VIVALDI Complete Chamber Concertos • Collegium Pro Musica • BRILLIANT 94332 (3 CDs: 144:54)
Probably unlike most people, my first exposure to Antonio Vivaldi was not The Four Seasons; instead, it was a terrific Epic LP (later reissued on Odyssey) of several of the chamber concertos and sonatas, performed by a group billing itself as “The Baroque Ensemble of Paris” and comprised of such luminaries as Jean-Pierre Rampal and Robert Veyron-Lecroix. I was entranced, and to thisRead more day they remain my favorite works by the Italian master.
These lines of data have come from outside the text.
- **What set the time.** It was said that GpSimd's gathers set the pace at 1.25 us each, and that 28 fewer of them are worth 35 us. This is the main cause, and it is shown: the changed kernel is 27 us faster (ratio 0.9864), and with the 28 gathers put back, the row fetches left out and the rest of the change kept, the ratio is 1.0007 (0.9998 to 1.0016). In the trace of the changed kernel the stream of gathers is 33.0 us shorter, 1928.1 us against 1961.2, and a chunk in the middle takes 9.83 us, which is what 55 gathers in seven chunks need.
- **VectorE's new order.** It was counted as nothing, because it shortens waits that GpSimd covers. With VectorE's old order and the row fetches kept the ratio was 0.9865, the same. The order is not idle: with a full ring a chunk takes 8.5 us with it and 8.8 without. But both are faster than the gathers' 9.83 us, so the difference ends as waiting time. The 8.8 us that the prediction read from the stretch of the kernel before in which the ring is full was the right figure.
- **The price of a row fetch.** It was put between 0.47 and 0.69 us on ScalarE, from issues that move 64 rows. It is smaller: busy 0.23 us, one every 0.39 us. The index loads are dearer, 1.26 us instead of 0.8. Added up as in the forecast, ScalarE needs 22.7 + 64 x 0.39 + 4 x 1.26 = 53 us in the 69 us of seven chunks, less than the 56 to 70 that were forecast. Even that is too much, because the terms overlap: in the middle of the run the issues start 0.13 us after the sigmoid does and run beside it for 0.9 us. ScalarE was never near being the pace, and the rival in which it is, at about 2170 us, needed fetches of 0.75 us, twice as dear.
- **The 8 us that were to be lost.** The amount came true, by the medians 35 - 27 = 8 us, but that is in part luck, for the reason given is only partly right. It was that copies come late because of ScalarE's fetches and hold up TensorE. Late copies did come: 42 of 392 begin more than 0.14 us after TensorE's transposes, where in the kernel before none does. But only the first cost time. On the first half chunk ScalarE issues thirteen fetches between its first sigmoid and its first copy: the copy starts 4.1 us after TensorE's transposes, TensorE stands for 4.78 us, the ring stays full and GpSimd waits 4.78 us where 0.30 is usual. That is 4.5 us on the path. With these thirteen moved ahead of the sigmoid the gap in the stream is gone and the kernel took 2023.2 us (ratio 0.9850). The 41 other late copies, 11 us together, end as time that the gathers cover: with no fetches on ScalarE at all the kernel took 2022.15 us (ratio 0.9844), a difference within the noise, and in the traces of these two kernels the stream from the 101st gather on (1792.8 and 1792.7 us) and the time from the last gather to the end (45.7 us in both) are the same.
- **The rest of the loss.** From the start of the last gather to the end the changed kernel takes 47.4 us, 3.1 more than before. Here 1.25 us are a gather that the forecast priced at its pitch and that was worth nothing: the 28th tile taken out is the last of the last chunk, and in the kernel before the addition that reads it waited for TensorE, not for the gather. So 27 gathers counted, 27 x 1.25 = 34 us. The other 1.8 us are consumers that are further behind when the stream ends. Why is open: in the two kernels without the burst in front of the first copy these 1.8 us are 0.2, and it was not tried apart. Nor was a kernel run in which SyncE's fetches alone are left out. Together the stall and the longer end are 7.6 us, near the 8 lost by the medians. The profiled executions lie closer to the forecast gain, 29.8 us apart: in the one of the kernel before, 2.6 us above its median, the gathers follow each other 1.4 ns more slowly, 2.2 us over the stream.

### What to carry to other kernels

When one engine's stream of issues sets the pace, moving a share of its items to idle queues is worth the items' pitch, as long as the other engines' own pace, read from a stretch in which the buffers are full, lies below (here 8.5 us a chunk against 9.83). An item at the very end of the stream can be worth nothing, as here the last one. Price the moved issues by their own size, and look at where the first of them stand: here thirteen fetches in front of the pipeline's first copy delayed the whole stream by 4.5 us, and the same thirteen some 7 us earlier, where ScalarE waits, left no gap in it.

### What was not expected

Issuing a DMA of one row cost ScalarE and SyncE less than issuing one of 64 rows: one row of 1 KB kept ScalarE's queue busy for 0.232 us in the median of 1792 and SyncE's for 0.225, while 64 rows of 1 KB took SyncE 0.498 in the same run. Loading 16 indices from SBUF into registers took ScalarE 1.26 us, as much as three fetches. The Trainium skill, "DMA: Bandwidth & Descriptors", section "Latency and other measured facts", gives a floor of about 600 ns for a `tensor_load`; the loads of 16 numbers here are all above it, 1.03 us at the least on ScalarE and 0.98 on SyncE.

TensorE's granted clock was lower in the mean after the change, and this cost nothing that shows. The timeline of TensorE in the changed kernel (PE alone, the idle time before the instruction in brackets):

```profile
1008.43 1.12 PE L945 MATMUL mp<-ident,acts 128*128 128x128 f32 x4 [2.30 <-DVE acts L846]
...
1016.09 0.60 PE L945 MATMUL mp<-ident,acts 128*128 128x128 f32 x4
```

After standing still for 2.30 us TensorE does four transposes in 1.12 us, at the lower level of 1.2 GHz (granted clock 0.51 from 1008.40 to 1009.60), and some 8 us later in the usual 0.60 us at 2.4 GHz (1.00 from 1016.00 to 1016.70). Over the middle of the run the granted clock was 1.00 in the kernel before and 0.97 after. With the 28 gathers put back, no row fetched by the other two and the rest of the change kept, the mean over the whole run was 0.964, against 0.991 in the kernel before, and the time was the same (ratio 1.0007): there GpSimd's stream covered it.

Frustratingly, this recording remains one of several stellar Odyssey issues relicensed from European companies (I particularly also have in mind The Baroque Oboe with Michel Piguet, Hansjürg Lange, and Lionel Rogg, and Renaissance Dances with Lionel Rogg and the Ancient Instrument Ensemble of Zurich) that has never seen the light of day on CD. Can’t somebody be persuaded to make these available again? (Pristine Audio and Klassic Haus Restorations, are you reading this?)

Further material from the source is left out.